This chunk is the start of the main() function. It begins with opening handles to the mdare and fortishield drivers.

int main()
{

	HANDLE mdare = CreateFile(L"\\\\.\\mdareDriver_48", GENERIC_READ | GENERIC_WRITE, 0, NULL, OPEN_EXISTING, 0, NULL);
	if (mdare == INVALID_HANDLE_VALUE)
	{
		printf("[!] Error while creating a handle to the driver: %d\n", GetLastError());
		return 1;
	}

	HANDLE forti = CreateFile(L"\\\\.\\FortiShield", GENERIC_READ | GENERIC_WRITE, 0, NULL, OPEN_EXISTING, 0, NULL);
	if (forti == INVALID_HANDLE_VALUE)
	{
		printf("[!] Error while creating a handle to the driver: %d\n", GetLastError());
		return 1;
	}

This chunk declares the eProcess variable, sets the name of the exploit to grab the EPROCESS of and passes it to GetEprocessAddress. It then pulls the KTHREAD with the walkEprocess() function and leaks the ntBase address with leakNtBase(). It then sets the stack pivot gadget address to the ntPivot variable and finds the start of the PTE address range by leaking nt!MiGetPteAddress+0x13 offset. We need the base start address of the PTE to find the PTE for our user-mode address space to flip the U/S bit. The PTE base address is randomized on bootup since Windows 10 1709, previous version used a static PTE base address making it easier to find. Windows still needs to know the PTE base address so after it is determined on boot up it is stored at nt!MiGetPteAddress+0x13. The PTE base address is found by doing dqs or u nt!MiGetPteAddress+0x13 in the WinDbg. We then subtract the base address of nt from the address of nt!miGetPteAddress+0x13 to get the offset to use with the read primitive to retrieve the stored PTE base address.

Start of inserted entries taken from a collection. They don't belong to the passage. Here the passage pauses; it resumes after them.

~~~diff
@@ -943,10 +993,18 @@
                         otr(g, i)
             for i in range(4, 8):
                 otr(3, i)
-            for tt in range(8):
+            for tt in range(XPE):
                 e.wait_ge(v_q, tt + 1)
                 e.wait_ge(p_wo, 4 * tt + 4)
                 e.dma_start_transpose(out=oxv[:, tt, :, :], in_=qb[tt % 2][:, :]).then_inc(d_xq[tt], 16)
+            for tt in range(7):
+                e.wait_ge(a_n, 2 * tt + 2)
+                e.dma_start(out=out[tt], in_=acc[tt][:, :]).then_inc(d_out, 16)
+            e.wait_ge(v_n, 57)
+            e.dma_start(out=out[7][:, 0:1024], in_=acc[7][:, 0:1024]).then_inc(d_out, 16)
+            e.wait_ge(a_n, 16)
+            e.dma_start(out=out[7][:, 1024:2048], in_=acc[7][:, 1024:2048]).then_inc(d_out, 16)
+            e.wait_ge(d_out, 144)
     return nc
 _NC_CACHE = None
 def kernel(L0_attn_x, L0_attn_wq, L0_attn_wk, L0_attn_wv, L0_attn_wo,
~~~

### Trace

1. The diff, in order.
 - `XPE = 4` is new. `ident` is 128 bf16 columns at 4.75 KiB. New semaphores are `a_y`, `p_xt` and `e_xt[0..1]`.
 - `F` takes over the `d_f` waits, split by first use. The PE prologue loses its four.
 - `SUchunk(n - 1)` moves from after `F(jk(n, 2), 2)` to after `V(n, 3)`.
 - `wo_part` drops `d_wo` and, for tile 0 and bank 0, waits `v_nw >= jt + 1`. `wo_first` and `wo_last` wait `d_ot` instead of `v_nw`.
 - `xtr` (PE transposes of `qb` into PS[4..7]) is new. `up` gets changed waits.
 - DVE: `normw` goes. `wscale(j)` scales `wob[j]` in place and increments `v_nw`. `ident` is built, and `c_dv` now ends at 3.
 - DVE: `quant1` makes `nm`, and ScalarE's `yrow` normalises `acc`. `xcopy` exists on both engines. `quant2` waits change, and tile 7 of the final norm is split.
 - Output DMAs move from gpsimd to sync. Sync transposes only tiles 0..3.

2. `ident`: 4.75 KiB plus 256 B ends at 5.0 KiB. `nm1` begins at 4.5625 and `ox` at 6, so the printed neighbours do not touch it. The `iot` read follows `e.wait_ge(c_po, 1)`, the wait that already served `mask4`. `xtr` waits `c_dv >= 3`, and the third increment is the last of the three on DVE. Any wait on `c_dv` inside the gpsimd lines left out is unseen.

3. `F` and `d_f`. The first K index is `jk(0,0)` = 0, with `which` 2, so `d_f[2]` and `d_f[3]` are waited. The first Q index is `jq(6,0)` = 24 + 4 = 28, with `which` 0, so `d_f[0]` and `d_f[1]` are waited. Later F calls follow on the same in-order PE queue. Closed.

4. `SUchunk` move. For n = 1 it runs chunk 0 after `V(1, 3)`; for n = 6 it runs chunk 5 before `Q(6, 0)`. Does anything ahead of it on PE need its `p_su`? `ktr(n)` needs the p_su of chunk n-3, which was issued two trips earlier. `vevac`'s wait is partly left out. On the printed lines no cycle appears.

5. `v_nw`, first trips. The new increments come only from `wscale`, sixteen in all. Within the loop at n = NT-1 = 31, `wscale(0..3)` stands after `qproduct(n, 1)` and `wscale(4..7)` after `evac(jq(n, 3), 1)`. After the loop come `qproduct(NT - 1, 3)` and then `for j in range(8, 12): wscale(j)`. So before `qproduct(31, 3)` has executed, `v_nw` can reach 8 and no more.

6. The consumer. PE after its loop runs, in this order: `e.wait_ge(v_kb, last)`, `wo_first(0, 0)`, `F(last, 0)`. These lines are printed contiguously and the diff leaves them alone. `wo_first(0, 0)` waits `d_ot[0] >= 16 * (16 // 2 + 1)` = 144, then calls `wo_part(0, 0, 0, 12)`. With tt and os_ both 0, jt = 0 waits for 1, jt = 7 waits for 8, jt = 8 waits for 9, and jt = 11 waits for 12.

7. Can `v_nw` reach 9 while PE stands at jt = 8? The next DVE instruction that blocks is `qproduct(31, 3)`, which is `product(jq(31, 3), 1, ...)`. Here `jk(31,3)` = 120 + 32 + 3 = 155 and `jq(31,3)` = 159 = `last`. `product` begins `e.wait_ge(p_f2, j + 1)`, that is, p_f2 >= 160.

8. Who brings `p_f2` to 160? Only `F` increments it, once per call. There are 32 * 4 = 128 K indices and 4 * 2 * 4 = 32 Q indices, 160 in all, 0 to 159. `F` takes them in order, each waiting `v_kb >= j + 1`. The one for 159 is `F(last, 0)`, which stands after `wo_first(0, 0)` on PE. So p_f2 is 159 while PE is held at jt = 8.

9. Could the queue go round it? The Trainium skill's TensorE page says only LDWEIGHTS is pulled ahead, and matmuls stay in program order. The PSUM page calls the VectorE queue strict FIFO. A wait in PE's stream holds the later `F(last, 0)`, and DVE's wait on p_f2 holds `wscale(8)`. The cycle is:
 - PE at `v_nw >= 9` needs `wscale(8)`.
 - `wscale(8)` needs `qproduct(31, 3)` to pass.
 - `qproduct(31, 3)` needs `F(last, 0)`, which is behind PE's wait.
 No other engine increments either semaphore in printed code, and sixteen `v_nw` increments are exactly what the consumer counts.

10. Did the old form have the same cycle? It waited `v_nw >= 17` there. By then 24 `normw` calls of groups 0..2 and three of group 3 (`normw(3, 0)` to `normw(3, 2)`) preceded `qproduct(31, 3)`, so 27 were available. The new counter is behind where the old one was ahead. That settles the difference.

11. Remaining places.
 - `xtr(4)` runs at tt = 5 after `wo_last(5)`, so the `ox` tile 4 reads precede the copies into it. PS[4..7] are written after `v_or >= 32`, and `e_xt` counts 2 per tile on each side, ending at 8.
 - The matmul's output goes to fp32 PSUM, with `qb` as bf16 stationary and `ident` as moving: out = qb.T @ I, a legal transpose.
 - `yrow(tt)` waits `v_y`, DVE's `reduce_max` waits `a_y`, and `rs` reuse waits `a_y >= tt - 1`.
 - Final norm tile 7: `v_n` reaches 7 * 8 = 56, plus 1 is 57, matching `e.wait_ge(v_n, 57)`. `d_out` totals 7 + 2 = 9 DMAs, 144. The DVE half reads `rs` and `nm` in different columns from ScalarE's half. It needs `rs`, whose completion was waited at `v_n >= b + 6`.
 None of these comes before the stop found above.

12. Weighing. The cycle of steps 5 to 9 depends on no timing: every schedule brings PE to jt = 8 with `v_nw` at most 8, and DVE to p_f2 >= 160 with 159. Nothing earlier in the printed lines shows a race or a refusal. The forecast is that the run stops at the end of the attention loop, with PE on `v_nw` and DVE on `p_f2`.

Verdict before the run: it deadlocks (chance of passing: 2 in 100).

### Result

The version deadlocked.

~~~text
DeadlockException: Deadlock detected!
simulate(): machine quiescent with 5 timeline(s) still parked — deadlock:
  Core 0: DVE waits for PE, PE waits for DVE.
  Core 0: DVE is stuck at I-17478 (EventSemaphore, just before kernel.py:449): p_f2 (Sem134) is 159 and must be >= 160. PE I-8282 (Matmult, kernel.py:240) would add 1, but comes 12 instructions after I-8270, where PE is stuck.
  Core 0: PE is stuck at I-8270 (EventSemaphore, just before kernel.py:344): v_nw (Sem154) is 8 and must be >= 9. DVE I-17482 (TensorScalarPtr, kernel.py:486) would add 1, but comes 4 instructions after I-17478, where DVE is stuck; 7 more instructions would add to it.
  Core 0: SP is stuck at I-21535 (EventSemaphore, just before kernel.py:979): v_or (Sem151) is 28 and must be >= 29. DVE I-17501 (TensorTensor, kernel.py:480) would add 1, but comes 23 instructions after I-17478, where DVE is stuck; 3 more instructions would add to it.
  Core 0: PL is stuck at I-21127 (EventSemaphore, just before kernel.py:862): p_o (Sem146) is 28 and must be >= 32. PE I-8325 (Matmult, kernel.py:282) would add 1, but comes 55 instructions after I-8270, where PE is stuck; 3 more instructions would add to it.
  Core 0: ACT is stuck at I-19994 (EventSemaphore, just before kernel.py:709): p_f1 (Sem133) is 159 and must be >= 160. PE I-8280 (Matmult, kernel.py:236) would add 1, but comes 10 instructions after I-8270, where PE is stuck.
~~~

The code chunk then leaks the base address of fortishield with the leakFortiBase() function and sets the fortishield_callback and fortishield_restore variables. These variables are used to hijack and restore execution in the vulnerable fortishield IOCTL.

	ULONGLONG eProcess;
	const char* forti_exploit = "kstack.exe";
	eProcess = GetEprocessAddress(forti_exploit);
	printf("[+] EPROCESS found %p\n", eProcess);
	ULONGLONG kThread = walkEprocess(mdare, eProcess);
	ULONGLONG ntBase = leakNtBase(mdare, kThread);
	printf("[+] ntoskrnl.exe base address is: 0x%llx\n", ntBase);
	ULONGLONG ntPivot = ntBase + 0x20bbc2; // mov esp, 0xB60F0020 ; ret // mov esp, 0xf6000000; retn;
	printf("[+] stack pivot gadget found: 0x%llx\n", ntPivot);
	ULONGLONG ntMiGetPteAddressOffset = leakQWORD(ntBase + 0x33273B, mdare);
	printf("[+] ntMiGetPteAddressOffset is: 0x%llx\n", ntMiGetPteAddressOffset);
	ULONGLONG fortishieldBase = leakFortiBase(mdare, ntBase);
	printf("[+] FortiShield.sys base address is: 0x%llx\n", fortishieldBase);
	ULONGLONG fortishield_callback = fortishieldBase + 0xd150;
	ULONGLONG fortishield_restore = fortishieldBase + 0x2f73;

This chunk then prints the PTE Virtual Address base address and finds the PTE of the fake stack address with get_pxe_address_64 and then allocates the fake stack and builds the ROP chain with allocate_fake_stack().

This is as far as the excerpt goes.